PROBLEM TO WORK ON: Please output exactly the part of the records below that opens with the line containing "- PE: three" and closes with the line containing "- ACT: copies", both lines included, and nothing else.

═══ EXERCISE INPUT

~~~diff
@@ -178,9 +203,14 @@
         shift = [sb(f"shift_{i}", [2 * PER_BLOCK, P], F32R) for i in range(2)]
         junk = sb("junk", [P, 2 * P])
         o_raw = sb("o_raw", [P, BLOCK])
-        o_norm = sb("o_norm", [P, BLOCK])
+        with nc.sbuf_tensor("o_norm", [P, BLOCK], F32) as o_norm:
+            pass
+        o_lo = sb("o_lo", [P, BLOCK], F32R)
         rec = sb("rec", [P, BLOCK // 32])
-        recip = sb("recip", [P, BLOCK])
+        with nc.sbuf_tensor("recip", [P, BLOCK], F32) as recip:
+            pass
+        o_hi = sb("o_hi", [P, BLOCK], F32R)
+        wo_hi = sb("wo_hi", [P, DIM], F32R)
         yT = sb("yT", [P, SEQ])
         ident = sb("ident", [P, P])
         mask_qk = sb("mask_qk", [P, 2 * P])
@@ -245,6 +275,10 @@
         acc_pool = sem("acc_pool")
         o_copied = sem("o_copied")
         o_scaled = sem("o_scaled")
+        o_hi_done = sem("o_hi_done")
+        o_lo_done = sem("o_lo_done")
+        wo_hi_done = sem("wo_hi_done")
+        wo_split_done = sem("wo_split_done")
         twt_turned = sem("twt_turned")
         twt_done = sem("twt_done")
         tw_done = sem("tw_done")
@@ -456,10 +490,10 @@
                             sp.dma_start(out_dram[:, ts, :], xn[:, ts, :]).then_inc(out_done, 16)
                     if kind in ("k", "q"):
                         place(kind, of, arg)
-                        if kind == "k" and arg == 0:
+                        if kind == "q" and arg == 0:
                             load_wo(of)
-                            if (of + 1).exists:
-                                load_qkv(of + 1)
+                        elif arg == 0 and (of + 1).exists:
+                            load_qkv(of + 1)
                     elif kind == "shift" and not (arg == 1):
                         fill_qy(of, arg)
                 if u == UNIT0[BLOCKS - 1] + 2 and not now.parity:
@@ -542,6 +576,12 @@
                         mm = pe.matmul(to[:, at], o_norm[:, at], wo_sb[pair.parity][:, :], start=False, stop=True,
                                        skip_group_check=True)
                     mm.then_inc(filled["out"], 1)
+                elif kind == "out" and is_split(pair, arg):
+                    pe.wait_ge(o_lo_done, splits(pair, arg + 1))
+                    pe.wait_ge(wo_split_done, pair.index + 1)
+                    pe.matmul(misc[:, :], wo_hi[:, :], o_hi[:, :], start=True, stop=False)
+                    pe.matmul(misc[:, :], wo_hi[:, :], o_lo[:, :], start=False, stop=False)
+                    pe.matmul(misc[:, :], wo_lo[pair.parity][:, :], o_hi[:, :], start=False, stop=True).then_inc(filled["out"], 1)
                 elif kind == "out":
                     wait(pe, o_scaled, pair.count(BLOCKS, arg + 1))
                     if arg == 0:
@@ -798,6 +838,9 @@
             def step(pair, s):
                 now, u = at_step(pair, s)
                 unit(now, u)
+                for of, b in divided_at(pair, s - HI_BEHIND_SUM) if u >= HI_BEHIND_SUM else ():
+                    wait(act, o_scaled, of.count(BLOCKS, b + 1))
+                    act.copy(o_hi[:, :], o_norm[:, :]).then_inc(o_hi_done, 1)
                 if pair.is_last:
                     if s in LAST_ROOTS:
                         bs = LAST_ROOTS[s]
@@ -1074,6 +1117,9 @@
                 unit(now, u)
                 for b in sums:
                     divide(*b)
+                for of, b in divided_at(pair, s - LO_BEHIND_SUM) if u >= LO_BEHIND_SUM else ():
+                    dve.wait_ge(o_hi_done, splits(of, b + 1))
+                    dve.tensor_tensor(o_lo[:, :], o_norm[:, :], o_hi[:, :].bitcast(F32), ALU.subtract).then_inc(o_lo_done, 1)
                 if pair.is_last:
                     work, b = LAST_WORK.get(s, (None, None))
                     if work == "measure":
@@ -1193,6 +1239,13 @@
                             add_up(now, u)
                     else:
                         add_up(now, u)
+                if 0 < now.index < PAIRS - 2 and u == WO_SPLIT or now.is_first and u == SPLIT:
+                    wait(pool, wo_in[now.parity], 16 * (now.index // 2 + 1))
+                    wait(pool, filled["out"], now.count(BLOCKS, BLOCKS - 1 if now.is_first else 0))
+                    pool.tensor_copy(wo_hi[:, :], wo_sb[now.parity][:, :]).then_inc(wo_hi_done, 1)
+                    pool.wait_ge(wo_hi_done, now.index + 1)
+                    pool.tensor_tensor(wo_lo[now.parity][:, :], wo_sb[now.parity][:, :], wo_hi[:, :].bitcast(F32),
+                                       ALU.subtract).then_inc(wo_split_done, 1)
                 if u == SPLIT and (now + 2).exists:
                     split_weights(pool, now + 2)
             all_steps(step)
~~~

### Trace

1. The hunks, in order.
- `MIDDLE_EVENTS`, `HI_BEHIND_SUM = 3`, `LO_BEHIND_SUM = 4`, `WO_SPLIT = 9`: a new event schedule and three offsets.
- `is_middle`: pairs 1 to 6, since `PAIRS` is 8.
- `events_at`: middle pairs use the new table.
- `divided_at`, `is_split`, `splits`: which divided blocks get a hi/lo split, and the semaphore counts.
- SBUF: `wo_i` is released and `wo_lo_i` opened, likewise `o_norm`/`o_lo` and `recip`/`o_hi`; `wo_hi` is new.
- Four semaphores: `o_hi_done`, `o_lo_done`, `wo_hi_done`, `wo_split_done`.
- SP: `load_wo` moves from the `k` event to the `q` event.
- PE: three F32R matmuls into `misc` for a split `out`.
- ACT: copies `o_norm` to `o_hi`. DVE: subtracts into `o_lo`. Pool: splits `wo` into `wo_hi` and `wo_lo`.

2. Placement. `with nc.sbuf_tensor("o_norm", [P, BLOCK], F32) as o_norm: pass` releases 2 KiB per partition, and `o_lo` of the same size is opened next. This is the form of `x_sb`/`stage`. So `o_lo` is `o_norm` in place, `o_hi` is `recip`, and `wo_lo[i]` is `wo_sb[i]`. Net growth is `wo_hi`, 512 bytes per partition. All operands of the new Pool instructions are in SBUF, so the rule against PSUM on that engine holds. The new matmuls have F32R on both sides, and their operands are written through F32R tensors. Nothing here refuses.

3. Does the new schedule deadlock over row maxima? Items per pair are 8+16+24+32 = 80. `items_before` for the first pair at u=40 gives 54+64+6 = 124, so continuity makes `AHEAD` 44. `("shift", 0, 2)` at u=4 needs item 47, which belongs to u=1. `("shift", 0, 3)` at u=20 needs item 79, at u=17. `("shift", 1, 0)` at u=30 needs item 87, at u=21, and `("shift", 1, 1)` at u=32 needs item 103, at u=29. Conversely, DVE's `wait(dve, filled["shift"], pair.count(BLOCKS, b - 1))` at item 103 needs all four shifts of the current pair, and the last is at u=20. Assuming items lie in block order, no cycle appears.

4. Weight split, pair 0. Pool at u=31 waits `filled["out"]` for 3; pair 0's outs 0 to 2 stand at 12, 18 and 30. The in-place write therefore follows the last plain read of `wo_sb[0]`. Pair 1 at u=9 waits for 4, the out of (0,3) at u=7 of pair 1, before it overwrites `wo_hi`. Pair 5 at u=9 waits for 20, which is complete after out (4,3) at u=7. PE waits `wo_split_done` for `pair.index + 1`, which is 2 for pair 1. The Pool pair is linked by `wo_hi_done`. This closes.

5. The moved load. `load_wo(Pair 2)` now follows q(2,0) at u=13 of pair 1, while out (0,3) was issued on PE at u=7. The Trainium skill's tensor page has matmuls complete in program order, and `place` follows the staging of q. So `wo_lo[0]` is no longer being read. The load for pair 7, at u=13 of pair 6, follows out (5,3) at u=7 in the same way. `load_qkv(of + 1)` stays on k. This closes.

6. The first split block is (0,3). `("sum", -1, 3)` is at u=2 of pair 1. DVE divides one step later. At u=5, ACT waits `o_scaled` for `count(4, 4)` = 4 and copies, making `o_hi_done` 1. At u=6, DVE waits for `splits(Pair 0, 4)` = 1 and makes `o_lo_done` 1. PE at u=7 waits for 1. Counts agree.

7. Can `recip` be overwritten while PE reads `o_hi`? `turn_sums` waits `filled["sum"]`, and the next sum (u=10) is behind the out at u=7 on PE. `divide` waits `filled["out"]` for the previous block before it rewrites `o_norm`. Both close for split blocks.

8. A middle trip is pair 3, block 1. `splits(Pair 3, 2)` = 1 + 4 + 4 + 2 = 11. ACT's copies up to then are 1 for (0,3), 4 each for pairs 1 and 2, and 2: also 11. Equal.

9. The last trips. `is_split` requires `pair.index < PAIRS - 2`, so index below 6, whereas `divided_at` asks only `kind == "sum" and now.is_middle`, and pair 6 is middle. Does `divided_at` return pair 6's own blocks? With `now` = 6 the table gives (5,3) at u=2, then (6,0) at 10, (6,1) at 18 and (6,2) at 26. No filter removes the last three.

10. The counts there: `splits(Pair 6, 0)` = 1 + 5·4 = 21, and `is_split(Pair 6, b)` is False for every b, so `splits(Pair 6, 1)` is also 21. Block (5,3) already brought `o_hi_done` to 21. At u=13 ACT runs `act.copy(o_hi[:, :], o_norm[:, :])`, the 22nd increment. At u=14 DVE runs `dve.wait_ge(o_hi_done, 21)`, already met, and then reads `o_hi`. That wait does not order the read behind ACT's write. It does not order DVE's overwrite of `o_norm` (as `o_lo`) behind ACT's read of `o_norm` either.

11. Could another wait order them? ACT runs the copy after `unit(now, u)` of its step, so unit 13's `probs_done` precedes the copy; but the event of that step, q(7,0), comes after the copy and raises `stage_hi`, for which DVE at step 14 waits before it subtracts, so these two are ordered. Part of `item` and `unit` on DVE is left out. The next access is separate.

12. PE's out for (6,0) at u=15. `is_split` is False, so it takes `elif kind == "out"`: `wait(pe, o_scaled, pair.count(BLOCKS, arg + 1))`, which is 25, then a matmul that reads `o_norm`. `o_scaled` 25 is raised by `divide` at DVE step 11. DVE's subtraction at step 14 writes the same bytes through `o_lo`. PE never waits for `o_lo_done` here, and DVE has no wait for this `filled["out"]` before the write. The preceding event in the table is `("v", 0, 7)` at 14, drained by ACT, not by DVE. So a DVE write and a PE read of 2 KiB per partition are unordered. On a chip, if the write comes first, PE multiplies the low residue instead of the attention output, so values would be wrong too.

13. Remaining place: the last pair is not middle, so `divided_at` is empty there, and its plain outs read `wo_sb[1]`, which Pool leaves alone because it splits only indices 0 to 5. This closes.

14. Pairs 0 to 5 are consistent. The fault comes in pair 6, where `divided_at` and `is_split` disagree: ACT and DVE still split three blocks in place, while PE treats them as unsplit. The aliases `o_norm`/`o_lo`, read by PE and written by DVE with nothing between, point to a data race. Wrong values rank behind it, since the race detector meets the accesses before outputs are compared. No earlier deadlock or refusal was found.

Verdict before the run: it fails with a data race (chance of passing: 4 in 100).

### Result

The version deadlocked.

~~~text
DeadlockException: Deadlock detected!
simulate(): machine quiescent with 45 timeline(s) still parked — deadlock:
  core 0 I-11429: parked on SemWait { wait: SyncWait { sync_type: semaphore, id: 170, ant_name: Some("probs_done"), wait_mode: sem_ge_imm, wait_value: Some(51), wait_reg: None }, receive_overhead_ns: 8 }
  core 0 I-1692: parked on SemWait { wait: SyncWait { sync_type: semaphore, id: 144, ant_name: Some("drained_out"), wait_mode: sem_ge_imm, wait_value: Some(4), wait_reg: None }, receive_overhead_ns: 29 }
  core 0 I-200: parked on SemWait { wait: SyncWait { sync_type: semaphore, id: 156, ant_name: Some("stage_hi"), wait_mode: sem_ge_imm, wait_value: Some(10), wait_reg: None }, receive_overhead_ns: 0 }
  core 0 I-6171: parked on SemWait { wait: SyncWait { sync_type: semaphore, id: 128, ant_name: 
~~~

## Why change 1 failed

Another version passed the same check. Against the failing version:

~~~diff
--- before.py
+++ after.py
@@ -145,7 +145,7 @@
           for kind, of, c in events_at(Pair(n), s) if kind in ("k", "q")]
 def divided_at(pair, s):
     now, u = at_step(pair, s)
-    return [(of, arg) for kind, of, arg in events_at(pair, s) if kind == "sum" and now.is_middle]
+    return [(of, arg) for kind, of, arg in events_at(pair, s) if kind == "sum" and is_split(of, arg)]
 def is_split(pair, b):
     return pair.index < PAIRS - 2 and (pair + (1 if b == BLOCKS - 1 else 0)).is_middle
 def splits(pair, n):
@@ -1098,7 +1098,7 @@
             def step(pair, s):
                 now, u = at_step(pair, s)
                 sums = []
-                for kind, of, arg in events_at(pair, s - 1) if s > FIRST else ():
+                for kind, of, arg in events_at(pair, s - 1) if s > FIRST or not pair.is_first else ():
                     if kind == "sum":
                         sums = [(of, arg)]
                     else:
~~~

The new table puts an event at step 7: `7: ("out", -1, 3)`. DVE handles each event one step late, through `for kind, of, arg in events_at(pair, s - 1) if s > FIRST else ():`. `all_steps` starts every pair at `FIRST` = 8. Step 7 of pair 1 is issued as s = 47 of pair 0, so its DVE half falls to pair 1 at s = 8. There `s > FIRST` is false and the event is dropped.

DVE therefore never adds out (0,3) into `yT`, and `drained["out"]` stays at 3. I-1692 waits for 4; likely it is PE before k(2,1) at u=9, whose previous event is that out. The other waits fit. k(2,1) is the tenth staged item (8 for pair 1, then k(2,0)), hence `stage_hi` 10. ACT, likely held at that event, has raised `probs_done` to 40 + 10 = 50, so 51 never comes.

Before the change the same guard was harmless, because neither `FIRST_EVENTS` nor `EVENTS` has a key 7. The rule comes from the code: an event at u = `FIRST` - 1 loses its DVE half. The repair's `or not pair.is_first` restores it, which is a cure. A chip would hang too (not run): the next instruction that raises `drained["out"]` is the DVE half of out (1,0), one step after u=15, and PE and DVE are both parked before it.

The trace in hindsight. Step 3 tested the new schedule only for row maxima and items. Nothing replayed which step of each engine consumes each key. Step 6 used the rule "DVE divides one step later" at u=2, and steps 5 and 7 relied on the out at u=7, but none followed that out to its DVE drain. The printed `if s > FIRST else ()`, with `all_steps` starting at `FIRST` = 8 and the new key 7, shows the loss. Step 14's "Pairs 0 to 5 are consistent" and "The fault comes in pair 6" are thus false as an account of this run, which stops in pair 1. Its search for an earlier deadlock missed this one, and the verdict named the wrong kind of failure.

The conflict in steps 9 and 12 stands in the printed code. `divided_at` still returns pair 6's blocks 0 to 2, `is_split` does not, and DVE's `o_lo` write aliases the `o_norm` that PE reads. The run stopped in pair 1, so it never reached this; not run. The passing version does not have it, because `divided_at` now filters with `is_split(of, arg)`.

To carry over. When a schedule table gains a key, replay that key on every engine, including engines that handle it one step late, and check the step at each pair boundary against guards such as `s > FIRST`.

══════

TASK ANSWER:
- PE: three F32R matmuls into `misc` for a split `out`.
- ACT: copies `o_norm` to `o_hi`. DVE: subtracts into `o_lo`. Pool: splits `wo` into `wo_hi` and `wo_lo`.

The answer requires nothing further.